Concerning the clinical parameters, patients positive for HSV-1 presented with significantly lower PPD and a trend towards decreased PI. The studies of Ling et al. and Petrovic et al. reported also lower PI scores in chronic periodontitis patients positive for HSV [23,24]. However, these studies demonstrated a positive association between the presence of HSV and increased pocket depth and clinical attachment loss. Furthermore, Saygun et al. found that HSV correlated with higher plaque index and gingival index in chronic periodontitis patients [19].

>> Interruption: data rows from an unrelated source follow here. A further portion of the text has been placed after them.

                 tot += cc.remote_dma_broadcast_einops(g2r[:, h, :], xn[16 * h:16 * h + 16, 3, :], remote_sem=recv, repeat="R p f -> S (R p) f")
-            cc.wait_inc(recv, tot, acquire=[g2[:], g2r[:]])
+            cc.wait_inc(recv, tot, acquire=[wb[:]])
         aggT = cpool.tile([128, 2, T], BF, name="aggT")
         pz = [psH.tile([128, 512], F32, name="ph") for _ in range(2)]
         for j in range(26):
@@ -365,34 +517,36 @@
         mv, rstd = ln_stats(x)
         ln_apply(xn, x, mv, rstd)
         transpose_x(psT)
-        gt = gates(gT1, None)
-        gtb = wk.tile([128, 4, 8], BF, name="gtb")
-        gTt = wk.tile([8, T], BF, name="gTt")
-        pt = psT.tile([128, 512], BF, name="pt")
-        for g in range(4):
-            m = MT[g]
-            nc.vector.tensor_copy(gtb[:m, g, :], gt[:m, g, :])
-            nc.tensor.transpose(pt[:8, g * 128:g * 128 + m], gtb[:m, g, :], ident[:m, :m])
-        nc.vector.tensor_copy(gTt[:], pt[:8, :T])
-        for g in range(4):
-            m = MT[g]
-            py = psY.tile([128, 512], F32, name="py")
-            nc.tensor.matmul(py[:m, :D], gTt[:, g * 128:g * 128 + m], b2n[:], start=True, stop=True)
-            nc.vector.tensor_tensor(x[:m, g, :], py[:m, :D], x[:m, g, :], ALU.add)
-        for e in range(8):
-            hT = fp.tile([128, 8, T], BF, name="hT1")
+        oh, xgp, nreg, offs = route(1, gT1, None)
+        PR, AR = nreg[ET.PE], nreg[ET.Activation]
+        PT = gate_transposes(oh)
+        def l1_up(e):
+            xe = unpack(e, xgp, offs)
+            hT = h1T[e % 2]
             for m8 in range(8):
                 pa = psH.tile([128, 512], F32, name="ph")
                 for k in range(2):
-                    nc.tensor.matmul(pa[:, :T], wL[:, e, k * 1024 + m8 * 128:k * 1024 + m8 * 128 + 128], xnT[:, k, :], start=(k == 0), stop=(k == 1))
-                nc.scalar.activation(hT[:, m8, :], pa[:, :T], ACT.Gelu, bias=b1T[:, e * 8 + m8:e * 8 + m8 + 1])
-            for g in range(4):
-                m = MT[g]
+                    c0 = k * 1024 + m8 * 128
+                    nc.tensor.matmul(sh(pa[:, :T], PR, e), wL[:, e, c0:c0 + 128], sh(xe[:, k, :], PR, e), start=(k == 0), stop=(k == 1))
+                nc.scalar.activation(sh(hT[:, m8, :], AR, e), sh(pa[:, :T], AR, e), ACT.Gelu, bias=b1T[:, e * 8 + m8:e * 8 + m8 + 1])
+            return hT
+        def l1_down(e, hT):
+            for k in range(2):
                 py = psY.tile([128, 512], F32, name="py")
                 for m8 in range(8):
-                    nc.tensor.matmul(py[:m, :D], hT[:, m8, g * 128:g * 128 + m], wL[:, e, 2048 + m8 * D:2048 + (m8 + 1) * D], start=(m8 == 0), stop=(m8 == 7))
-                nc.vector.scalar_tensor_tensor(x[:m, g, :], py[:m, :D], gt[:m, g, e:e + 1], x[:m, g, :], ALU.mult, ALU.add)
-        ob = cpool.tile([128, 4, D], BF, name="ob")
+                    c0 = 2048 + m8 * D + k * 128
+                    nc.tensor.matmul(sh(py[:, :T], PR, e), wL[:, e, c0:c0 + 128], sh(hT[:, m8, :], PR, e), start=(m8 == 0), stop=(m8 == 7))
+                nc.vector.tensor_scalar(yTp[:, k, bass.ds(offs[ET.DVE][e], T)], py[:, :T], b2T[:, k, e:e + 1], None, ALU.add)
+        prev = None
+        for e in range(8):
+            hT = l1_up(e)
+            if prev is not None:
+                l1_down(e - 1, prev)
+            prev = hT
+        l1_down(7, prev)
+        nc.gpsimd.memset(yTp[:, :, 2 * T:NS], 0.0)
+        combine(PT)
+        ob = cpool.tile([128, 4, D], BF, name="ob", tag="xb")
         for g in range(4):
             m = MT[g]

To the knowledge of the authors, for the first time an inverse correlation between HSV-1 detection and PPD is reported. The immunological aspects of HSV biology should be taken into account. It seems that HSV can develop several mechanisms in order to evade the host immune response. There is evidence that HSV can be detected in T-lymphocytes and monocytes/macrophages from chronic periodontitis lesions [34]. HSV-infected cells may be protected by antibody and complement-mediated lysis [35] and they demonstrate a reduced expression of MHC class I antigens [36]. Furthermore, HSV may impair functions of macrophages and neutrophils, as well as disarm natural killer cells [37-39]. Moreover, HSV can down regulate the expression of proinflammatory cytokines by interfering with the NF-kb pathway [40]. These evasion ‘strategies’ could counteract the periodontal breakdown caused by the immune response to bacterial infection and thus it might explain the decreased periodontal pocket depth observed in HSV-1 positive CP patients. However, these speculations should be investigated and confirmed by future studies.

In conclusion, HSV-1 and HSV-2 were detected with similar frequency in chronic periodontitis patients and periodontally healthy subjects. A clinical relevance of herpes virus infection in chronic periodontitis could not be confirmed.